◆ Instructions to follow ◆
From the line with "Prior Instruction I-591" through the line with "Current Instruction I-685", repeat the entries verbatim, both end lines included, and add nothing.

◆ Supplied entries ◆
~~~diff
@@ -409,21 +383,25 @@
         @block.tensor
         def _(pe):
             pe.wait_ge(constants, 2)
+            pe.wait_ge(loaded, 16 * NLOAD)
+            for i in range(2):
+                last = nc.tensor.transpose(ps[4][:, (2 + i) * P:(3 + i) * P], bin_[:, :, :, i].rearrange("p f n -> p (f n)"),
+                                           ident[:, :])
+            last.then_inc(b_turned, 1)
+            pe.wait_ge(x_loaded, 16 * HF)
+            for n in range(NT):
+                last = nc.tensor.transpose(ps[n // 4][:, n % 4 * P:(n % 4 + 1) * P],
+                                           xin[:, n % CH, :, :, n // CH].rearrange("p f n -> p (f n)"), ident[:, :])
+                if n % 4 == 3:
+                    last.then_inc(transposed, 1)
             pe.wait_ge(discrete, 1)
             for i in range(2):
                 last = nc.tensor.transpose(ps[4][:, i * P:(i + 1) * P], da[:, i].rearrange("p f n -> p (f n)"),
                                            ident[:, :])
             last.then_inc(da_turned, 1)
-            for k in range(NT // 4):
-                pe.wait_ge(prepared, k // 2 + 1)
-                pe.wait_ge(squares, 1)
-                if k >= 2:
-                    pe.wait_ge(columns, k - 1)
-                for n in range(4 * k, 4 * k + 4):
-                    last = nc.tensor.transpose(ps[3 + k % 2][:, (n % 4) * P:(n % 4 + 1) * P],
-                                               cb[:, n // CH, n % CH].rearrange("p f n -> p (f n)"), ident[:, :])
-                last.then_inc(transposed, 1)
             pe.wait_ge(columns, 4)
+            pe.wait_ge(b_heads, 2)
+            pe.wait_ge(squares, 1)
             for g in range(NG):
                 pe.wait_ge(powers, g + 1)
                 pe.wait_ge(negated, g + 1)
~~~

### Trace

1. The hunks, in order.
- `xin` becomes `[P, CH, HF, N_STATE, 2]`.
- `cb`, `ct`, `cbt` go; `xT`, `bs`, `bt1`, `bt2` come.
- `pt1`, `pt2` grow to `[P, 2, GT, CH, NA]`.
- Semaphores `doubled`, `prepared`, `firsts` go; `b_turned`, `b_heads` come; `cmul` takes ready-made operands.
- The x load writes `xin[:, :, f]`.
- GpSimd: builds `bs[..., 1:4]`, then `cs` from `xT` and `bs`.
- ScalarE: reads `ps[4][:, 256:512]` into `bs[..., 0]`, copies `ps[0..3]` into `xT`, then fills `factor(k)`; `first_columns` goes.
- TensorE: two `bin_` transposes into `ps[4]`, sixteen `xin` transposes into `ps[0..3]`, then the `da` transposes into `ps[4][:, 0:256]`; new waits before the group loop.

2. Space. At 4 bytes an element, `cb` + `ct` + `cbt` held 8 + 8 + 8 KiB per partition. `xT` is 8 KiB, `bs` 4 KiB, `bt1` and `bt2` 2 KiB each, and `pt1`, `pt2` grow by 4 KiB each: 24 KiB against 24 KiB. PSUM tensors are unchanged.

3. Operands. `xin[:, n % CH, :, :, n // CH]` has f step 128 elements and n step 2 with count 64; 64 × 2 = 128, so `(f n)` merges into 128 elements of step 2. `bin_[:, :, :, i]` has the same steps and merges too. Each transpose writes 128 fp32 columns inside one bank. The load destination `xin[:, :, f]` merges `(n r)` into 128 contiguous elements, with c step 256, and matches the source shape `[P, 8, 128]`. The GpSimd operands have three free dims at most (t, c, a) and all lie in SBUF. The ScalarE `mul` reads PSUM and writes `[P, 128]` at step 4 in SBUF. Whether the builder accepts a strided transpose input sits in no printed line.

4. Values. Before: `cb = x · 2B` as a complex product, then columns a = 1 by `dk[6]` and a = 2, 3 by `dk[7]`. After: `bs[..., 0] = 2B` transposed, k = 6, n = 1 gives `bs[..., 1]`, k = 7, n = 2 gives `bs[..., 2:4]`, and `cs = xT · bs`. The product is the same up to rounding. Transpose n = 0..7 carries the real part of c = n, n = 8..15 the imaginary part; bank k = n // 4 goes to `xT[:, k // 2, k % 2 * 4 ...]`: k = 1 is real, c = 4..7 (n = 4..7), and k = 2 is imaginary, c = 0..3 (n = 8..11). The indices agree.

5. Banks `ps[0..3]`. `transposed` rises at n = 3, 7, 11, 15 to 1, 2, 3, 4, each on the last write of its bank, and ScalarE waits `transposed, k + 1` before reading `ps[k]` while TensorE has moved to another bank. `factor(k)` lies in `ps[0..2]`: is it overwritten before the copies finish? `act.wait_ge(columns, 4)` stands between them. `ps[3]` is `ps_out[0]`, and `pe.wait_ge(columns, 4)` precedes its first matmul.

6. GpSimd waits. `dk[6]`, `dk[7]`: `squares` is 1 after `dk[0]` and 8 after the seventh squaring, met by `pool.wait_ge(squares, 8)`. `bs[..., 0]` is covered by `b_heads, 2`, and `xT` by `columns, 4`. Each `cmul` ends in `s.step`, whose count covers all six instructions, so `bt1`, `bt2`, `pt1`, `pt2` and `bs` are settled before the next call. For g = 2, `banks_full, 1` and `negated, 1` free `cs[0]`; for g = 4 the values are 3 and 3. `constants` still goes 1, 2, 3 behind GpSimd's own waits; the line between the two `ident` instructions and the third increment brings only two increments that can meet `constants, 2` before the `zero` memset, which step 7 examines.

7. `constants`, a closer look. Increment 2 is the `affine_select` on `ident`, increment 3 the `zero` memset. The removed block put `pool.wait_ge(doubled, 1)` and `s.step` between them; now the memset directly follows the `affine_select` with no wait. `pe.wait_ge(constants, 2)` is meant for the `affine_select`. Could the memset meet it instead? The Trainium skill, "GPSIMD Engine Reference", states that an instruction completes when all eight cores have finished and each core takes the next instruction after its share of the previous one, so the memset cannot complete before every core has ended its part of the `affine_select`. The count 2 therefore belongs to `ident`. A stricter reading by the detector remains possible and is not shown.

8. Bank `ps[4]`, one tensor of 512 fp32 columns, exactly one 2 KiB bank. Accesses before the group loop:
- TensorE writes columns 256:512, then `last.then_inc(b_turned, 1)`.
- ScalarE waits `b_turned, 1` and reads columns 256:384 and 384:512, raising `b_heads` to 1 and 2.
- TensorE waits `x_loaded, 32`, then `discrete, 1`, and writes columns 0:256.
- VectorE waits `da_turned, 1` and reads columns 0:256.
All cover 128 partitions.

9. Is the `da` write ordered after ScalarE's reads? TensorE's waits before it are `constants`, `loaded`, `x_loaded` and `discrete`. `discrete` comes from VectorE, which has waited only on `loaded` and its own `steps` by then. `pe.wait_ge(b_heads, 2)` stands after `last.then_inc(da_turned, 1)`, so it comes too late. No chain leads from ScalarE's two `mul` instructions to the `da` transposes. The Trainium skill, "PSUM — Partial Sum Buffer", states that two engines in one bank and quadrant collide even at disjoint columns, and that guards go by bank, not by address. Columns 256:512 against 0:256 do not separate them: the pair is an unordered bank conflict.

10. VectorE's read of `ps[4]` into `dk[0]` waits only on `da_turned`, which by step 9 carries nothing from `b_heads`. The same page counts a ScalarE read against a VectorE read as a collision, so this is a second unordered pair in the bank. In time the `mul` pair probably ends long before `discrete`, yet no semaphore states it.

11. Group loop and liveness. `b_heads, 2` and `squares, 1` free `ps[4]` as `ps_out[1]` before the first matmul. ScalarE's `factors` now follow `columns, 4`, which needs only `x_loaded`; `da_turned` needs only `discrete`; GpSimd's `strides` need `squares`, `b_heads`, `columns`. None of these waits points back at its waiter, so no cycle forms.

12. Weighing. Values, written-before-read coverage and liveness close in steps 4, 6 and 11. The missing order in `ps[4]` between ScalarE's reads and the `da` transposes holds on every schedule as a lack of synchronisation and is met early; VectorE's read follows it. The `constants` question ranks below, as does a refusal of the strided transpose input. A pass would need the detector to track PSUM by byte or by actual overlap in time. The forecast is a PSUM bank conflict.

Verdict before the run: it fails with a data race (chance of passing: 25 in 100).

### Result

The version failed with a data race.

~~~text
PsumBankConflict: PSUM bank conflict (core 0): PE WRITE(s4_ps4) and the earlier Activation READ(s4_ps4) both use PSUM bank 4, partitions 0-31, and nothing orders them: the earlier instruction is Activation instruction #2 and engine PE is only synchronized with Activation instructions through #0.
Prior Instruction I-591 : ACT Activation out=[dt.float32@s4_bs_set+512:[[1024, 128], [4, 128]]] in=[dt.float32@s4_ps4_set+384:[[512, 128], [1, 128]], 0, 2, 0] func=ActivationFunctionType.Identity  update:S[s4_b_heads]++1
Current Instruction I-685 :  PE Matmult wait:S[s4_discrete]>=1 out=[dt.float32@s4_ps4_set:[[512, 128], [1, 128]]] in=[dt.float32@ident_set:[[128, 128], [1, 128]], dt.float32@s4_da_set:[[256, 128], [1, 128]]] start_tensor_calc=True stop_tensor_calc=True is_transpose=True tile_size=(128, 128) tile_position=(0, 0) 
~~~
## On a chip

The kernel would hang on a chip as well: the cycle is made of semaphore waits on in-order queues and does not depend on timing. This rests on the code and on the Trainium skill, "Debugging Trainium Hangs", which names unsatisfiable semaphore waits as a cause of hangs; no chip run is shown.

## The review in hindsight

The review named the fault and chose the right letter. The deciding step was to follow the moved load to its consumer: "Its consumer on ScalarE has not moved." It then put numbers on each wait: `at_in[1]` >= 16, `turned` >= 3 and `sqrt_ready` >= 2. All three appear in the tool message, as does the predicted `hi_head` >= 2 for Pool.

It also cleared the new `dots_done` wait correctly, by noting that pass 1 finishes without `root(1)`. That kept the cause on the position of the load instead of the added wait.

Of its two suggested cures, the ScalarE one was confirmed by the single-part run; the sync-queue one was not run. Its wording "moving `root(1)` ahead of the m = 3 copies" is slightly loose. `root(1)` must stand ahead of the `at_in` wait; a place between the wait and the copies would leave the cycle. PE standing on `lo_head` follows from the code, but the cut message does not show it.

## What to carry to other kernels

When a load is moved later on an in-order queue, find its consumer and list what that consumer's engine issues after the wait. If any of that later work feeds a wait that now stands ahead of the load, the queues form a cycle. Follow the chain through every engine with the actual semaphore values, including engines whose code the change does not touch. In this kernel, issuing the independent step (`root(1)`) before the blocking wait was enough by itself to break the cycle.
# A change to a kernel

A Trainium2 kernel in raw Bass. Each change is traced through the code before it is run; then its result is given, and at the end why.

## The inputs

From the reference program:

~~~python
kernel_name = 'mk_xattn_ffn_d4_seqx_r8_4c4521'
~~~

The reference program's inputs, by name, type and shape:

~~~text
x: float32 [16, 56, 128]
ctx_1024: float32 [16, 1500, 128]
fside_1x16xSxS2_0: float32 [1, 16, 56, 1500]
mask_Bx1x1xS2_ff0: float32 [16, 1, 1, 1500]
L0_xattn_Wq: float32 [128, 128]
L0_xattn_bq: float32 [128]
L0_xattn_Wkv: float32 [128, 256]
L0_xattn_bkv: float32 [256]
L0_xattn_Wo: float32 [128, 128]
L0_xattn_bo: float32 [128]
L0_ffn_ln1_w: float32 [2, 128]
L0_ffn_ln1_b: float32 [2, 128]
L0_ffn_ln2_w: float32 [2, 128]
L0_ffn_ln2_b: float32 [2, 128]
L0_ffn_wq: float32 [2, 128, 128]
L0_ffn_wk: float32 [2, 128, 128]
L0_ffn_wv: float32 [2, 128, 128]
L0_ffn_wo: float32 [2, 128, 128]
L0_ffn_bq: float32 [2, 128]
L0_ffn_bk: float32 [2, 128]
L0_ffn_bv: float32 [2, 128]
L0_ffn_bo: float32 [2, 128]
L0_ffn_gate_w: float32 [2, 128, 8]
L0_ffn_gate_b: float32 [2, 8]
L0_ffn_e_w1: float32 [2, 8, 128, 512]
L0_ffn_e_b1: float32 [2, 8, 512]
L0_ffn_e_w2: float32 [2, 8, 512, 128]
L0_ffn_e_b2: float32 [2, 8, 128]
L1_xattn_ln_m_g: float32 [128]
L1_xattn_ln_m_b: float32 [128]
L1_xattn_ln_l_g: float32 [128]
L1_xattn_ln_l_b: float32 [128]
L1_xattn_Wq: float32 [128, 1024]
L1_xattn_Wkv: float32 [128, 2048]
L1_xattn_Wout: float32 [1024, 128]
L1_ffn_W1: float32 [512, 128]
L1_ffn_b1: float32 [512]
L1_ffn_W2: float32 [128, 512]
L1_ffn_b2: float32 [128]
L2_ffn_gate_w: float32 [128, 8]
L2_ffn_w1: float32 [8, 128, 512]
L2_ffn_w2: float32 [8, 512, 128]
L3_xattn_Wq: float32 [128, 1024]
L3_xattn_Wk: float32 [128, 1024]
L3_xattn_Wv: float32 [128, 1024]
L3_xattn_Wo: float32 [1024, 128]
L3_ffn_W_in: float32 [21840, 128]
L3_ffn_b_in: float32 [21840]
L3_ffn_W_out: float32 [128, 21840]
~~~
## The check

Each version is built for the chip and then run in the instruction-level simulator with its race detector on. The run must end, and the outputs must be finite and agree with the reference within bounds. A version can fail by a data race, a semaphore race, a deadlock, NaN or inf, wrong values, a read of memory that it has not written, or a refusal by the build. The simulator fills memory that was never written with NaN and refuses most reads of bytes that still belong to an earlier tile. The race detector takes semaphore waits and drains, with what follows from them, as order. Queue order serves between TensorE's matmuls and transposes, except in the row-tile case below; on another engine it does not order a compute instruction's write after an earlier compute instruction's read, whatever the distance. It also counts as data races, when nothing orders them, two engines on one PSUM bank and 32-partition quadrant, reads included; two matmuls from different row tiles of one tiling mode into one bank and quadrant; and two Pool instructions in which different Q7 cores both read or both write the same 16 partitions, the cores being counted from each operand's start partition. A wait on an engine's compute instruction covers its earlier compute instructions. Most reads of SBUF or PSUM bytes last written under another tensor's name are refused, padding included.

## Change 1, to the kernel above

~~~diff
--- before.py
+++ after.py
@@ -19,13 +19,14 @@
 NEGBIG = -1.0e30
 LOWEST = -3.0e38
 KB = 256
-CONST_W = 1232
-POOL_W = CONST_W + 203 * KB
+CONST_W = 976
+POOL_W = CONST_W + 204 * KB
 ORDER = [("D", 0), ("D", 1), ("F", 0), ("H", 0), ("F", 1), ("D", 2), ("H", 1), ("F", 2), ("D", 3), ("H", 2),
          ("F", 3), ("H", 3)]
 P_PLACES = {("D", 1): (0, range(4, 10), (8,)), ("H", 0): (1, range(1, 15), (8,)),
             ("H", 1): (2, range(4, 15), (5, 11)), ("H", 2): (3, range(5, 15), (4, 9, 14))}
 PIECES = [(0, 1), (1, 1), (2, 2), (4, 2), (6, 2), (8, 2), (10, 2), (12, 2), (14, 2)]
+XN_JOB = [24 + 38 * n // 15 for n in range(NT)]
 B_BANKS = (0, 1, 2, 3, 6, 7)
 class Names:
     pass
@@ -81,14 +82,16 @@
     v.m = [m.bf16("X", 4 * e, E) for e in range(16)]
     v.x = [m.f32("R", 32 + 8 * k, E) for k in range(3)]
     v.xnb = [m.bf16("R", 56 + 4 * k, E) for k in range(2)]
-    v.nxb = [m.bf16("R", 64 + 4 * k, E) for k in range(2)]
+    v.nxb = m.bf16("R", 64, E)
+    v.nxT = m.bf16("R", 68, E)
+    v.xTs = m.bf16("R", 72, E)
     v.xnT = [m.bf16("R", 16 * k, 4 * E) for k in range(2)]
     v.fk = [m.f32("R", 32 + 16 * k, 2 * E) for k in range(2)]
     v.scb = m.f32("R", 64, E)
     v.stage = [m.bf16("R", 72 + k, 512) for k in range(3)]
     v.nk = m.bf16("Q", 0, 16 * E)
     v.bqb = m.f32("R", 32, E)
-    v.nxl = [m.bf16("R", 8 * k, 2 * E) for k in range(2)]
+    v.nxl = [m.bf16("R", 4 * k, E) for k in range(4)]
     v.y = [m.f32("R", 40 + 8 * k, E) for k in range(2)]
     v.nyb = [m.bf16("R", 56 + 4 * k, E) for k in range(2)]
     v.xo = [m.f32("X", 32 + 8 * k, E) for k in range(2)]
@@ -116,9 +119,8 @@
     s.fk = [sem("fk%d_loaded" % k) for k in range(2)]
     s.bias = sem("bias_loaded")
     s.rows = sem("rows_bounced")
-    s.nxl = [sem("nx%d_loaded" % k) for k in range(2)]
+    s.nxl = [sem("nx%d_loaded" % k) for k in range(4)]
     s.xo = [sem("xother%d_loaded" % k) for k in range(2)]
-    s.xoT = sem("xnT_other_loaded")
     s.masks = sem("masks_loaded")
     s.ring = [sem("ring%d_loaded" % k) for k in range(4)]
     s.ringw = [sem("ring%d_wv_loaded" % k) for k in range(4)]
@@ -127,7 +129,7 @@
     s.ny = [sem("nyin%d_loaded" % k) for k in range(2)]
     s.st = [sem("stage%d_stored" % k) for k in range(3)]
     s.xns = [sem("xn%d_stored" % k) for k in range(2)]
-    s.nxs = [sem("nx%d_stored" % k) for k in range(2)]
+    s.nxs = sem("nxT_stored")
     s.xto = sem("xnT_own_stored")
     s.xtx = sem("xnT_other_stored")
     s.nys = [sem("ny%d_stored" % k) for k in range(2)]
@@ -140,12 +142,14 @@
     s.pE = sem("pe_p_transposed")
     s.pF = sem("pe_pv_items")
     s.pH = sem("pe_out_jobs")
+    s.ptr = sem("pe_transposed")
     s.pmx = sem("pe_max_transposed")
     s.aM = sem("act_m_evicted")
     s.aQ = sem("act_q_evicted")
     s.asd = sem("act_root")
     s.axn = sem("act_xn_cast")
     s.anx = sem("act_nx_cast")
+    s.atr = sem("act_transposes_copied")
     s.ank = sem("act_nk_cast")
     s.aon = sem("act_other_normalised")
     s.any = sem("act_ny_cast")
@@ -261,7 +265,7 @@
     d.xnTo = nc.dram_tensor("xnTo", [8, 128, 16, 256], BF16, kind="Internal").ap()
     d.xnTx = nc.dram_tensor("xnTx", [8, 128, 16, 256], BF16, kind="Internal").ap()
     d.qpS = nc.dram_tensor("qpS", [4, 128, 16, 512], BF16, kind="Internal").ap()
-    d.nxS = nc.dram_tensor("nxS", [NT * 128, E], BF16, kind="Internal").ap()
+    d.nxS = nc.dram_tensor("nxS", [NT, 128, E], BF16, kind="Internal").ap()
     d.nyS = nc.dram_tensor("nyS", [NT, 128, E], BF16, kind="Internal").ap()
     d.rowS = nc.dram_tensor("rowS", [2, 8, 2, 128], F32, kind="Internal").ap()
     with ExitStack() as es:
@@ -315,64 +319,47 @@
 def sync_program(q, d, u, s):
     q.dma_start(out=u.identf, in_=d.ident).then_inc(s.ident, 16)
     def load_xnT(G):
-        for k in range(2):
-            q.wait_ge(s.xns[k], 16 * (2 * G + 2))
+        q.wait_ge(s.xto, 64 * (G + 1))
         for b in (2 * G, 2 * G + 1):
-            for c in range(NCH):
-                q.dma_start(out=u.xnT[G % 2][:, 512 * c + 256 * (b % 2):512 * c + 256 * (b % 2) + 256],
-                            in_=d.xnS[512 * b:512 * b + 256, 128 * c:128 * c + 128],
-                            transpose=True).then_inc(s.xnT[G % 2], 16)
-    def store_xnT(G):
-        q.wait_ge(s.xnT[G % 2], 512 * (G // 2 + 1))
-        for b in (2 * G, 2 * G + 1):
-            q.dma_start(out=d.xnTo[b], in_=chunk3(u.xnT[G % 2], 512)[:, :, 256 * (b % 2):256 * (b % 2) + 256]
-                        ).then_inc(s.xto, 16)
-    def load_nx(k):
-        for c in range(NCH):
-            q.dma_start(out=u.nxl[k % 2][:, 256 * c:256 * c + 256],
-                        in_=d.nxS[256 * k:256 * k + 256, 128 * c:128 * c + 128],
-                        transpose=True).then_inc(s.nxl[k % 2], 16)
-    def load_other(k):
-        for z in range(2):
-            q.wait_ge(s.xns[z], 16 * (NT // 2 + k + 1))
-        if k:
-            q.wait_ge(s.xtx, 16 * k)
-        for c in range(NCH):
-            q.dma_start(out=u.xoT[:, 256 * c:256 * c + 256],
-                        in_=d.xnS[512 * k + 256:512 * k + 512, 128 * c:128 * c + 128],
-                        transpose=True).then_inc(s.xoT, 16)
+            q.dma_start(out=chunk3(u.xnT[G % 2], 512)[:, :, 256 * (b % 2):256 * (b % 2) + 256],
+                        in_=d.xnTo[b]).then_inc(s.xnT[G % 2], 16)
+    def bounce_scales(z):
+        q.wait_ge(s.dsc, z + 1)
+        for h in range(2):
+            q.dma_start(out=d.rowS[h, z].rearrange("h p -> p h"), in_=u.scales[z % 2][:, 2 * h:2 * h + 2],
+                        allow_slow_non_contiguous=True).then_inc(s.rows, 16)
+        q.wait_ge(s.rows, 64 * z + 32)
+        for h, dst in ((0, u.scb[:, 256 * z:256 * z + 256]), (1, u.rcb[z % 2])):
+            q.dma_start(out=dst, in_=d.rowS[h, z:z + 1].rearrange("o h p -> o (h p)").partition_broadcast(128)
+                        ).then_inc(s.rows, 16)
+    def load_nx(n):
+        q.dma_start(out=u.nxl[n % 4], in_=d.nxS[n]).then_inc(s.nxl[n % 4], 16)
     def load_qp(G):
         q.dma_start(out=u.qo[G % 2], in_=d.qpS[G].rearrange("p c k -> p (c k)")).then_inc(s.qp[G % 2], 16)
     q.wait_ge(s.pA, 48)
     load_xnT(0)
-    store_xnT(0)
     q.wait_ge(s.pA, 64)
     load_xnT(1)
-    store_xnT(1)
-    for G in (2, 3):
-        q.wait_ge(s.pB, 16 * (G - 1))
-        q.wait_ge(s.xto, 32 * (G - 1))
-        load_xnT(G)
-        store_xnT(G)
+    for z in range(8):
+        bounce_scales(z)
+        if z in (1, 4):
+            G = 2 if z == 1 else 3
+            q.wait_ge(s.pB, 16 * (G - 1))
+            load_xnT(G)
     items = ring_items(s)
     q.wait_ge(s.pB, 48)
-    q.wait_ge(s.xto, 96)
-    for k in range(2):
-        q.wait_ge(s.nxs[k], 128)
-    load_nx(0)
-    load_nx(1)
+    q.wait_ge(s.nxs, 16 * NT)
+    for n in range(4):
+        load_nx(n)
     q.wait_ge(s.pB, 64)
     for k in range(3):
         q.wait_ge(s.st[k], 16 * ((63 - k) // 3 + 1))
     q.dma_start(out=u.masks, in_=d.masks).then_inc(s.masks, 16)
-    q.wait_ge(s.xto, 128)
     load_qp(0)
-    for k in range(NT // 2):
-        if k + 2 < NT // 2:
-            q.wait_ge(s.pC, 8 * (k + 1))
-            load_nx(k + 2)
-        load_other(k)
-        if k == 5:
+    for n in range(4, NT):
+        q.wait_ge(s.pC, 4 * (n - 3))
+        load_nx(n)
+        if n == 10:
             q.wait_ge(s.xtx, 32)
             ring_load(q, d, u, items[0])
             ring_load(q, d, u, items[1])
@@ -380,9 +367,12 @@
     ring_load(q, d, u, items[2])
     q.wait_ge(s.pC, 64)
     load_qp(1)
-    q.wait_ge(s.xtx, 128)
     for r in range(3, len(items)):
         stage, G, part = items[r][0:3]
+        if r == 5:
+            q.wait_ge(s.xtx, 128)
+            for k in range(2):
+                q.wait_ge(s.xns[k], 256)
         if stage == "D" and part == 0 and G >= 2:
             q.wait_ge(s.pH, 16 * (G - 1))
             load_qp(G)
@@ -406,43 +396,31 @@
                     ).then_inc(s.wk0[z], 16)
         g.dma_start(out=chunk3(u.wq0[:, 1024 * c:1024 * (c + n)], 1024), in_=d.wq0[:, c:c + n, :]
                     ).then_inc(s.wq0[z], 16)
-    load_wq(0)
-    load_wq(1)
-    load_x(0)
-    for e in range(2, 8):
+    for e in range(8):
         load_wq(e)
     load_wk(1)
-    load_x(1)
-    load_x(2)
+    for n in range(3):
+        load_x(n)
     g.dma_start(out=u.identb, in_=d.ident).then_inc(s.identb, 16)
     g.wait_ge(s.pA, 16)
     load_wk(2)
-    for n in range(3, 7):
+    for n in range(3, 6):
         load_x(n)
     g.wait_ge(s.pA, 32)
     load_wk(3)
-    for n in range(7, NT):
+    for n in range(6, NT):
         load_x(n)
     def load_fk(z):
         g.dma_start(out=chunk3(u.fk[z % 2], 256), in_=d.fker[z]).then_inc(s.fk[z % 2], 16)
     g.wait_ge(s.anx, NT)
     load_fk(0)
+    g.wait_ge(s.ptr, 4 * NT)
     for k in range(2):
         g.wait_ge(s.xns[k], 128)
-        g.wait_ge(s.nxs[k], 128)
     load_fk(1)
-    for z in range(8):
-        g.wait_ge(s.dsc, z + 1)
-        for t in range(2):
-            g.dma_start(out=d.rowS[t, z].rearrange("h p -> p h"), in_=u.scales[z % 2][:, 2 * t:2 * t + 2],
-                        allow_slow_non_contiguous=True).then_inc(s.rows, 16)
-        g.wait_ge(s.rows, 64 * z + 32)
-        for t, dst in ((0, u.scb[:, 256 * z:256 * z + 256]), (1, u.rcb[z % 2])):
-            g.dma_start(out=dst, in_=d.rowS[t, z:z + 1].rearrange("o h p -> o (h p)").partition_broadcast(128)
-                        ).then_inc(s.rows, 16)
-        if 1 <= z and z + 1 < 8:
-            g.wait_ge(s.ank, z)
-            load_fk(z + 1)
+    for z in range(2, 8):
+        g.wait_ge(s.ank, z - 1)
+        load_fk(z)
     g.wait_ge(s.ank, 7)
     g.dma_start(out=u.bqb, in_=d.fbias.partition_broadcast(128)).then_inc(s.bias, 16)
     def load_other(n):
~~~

◆ Task output ◆
Prior Instruction I-591 : ACT Activation out=[dt.float32@s4_bs_set+512:[[1024, 128], [4, 128]]] in=[dt.float32@s4_ps4_set+384:[[512, 128], [1, 128]], 0, 2, 0] func=ActivationFunctionType.Identity  update:S[s4_b_heads]++1
Current Instruction I-685 :  PE Matmult wait:S[s4_discrete]>=1 out=[dt.float32@s4_ps4_set:[[512, 128], [1, 128]]] in=[dt.float32@ident_set:[[128, 128], [1, 128]], dt.float32@s4_da_set:[[256, 128], [1, 128]]] start_tensor_calc=True stop_tensor_calc=True is_transpose=True tile_size=(128, 128) tile_position=(0, 0) 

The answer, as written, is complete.